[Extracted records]
*** Block opens ***

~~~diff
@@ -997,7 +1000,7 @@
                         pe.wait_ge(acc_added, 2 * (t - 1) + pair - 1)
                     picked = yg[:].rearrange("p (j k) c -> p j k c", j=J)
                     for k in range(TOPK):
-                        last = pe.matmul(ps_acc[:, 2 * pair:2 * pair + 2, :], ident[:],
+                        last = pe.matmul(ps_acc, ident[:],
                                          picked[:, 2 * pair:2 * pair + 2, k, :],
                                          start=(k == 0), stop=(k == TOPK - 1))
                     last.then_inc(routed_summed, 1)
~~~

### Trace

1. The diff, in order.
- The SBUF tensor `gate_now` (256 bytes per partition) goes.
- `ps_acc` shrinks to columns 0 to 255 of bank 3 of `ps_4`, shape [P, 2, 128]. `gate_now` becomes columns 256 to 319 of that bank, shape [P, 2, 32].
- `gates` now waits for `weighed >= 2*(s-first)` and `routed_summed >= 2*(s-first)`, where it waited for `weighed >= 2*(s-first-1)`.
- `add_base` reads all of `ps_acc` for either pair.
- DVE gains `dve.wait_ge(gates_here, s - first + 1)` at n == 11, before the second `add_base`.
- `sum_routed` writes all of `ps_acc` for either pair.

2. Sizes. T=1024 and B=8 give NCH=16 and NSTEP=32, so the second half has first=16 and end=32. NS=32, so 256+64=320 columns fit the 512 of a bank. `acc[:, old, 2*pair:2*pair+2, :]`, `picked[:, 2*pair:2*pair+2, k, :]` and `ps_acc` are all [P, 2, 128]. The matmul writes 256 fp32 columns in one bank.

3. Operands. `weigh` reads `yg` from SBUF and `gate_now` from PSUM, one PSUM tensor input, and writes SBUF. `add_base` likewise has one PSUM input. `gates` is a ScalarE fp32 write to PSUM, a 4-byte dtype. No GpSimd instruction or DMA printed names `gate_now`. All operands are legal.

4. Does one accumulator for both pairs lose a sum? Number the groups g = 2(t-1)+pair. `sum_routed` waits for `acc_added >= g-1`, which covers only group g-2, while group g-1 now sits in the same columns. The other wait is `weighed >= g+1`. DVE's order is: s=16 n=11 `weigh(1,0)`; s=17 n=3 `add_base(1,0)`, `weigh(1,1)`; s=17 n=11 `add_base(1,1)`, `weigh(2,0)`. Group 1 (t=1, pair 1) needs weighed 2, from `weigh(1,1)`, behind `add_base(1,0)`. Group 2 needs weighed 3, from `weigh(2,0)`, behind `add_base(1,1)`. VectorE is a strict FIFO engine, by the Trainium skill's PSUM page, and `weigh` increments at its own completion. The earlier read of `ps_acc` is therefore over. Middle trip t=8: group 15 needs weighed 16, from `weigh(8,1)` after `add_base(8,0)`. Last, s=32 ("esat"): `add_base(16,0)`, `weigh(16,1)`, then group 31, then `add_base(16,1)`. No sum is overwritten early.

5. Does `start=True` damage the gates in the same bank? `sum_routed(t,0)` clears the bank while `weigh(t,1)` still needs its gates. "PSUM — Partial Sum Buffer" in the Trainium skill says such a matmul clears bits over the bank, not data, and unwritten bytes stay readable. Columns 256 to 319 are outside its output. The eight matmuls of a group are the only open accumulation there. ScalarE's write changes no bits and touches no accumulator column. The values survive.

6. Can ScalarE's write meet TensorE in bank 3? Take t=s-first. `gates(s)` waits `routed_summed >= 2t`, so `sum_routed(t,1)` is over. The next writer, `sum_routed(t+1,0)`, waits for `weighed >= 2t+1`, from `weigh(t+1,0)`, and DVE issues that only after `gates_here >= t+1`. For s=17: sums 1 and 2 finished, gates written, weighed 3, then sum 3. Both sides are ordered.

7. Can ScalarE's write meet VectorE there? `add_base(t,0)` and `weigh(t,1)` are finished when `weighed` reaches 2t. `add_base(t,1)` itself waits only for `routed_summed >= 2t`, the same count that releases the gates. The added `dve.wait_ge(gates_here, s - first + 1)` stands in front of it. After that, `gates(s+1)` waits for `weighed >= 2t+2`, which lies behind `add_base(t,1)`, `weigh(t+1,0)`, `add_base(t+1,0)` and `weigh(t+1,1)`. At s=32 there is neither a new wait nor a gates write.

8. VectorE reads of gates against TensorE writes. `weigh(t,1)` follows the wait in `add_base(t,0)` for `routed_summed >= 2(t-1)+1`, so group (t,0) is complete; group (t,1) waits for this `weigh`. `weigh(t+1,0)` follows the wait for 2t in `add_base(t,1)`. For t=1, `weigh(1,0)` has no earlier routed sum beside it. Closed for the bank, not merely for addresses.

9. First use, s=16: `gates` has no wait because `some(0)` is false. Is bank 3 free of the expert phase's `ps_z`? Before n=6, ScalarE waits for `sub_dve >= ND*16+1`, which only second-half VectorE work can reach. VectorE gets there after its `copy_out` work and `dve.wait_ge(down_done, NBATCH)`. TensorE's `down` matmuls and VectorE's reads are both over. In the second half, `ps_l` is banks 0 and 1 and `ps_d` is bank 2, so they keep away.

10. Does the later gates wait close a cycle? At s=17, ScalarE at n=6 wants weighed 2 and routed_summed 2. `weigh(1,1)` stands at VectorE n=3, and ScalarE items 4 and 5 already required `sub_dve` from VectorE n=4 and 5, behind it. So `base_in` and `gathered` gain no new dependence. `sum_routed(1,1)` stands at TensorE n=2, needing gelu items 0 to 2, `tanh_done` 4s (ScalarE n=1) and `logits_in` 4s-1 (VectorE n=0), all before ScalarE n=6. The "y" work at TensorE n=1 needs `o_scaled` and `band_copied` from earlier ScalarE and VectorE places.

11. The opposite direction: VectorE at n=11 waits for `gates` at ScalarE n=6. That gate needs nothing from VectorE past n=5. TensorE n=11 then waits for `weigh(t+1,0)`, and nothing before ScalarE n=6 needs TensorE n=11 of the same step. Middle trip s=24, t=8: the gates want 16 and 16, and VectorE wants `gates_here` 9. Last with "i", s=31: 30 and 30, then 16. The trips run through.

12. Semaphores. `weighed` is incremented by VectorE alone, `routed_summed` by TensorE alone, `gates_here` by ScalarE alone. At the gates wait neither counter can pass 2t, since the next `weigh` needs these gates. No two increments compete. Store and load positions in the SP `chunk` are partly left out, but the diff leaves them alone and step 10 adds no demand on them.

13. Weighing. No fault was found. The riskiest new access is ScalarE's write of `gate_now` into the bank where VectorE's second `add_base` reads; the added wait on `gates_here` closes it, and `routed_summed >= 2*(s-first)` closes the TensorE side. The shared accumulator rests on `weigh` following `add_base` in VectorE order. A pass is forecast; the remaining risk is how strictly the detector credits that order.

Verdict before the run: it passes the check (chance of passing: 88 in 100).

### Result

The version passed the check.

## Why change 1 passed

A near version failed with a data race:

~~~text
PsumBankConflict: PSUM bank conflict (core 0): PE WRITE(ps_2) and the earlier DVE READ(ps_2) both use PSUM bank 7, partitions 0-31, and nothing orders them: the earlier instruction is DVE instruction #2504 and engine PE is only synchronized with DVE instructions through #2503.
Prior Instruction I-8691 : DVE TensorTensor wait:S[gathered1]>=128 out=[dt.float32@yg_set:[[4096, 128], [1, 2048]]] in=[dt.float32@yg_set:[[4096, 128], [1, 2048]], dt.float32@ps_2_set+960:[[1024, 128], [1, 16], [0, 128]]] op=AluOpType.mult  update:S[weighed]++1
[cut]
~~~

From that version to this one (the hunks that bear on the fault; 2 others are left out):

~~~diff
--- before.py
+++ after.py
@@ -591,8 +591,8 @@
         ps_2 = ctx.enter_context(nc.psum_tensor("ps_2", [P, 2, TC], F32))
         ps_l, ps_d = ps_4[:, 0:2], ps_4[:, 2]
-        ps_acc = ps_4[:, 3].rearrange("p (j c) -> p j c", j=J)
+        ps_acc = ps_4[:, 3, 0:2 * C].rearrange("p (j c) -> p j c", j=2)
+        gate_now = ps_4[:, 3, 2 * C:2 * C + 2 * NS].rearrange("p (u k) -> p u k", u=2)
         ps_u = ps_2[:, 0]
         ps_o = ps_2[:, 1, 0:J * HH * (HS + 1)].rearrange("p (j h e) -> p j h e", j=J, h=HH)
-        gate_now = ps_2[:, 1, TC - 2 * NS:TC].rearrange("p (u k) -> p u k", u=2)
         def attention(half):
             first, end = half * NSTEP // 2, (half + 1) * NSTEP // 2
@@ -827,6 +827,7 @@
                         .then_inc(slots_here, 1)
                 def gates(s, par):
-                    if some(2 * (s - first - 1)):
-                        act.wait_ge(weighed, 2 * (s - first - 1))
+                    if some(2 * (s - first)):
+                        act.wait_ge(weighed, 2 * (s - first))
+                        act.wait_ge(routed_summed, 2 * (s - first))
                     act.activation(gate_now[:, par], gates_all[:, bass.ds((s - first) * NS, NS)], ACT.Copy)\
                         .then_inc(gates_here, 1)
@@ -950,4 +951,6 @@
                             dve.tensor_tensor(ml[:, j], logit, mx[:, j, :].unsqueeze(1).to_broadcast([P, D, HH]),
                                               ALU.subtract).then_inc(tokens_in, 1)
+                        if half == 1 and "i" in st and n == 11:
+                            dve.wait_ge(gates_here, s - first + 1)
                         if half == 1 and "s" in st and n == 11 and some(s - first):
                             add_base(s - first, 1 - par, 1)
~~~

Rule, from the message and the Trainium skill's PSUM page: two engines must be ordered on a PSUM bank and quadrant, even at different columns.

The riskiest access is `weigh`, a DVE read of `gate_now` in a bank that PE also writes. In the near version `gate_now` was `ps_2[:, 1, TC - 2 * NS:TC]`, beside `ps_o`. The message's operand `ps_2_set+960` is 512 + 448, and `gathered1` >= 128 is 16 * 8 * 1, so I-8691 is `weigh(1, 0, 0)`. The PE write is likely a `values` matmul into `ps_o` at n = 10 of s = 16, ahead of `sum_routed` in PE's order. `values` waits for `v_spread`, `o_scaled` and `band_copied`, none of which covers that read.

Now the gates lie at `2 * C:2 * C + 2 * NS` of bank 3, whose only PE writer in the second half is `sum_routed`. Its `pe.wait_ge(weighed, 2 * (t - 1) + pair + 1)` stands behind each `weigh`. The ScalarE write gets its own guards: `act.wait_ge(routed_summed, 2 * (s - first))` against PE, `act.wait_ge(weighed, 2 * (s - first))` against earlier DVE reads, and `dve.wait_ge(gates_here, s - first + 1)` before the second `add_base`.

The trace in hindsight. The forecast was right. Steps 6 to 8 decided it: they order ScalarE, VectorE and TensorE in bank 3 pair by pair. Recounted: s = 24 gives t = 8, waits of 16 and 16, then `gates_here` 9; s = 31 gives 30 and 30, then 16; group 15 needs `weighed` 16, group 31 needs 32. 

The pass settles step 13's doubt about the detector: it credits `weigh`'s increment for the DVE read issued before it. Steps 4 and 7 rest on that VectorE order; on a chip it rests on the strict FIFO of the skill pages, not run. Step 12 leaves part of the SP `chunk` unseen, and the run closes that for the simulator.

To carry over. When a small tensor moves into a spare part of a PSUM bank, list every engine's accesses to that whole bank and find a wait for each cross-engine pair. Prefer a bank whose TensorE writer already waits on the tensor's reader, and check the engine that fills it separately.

*** Block closes ***

**EXERCISE DESCRIPTION:**
All lines in the data above from the one with "reads all of" through the one with "4. Does one" must be repeated exactly, and no others.

**EXERCISE SOLUTION:**
- `add_base` reads all of `ps_acc` for either pair.
- DVE gains `dve.wait_ge(gates_here, s - first + 1)` at n == 11, before the second `add_base`.
- `sum_routed` writes all of `ps_acc` for either pair.

2. Sizes. T=1024 and B=8 give NCH=16 and NSTEP=32, so the second half has first=16 and end=32. NS=32, so 256+64=320 columns fit the 512 of a bank. `acc[:, old, 2*pair:2*pair+2, :]`, `picked[:, 2*pair:2*pair+2, k, :]` and `ps_acc` are all [P, 2, 128]. The matmul writes 256 fp32 columns in one bank.

3. Operands. `weigh` reads `yg` from SBUF and `gate_now` from PSUM, one PSUM tensor input, and writes SBUF. `add_base` likewise has one PSUM input. `gates` is a ScalarE fp32 write to PSUM, a 4-byte dtype. No GpSimd instruction or DMA printed names `gate_now`. All operands are legal.

4. Does one accumulator for both pairs lose a sum? Number the groups g = 2(t-1)+pair. `sum_routed` waits for `acc_added >= g-1`, which covers only group g-2, while group g-1 now sits in the same columns. The other wait is `weighed >= g+1`. DVE's order is: s=16 n=11 `weigh(1,0)`; s=17 n=3 `add_base(1,0)`, `weigh(1,1)`; s=17 n=11 `add_base(1,1)`, `weigh(2,0)`. Group 1 (t=1, pair 1) needs weighed 2, from `weigh(1,1)`, behind `add_base(1,0)`. Group 2 needs weighed 3, from `weigh(2,0)`, behind `add_base(1,1)`. VectorE is a strict FIFO engine, by the Trainium skill's PSUM page, and `weigh` increments at its own completion. The earlier read of `ps_acc` is therefore over. Middle trip t=8: group 15 needs weighed 16, from `weigh(8,1)` after `add_base(8,0)`. Last, s=32 ("esat"): `add_base(16,0)`, `weigh(16,1)`, then group 31, then `add_base(16,1)`. No sum is overwritten early.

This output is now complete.